Data entries:
────────────────
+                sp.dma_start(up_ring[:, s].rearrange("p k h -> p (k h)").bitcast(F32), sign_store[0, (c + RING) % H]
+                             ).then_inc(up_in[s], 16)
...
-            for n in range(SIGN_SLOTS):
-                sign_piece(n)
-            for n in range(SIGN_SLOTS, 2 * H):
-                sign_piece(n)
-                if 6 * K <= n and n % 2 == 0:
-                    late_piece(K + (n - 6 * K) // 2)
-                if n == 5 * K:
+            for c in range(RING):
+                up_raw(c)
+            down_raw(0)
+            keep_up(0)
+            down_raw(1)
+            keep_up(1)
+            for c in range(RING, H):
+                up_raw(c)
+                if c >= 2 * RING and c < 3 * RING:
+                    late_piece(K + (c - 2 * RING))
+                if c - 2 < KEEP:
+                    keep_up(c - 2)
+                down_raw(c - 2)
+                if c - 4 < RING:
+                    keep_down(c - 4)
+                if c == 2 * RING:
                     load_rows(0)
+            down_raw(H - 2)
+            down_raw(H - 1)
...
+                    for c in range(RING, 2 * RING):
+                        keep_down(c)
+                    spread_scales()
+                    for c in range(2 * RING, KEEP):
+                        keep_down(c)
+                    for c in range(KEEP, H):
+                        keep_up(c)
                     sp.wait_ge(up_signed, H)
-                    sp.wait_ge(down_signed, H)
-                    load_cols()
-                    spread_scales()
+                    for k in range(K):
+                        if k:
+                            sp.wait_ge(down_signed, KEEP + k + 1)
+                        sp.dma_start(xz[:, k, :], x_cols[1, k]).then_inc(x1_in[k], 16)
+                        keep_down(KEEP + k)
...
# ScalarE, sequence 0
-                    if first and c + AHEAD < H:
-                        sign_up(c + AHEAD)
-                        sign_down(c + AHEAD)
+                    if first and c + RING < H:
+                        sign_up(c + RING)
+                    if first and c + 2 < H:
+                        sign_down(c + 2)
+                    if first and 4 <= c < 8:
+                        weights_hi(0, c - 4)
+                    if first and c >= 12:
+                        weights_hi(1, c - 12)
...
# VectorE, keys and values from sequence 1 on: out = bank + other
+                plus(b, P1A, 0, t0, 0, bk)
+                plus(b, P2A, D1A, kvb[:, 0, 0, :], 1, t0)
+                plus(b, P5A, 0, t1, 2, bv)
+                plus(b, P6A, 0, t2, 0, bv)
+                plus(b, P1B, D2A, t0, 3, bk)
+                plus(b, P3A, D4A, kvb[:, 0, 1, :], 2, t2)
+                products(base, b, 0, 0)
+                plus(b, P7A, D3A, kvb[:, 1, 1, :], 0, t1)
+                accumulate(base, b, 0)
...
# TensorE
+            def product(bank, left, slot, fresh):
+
────────────────
Work order >> Among the entries above, how many lines hold the string "sequence"? Answer with the number only.

Reply >> 2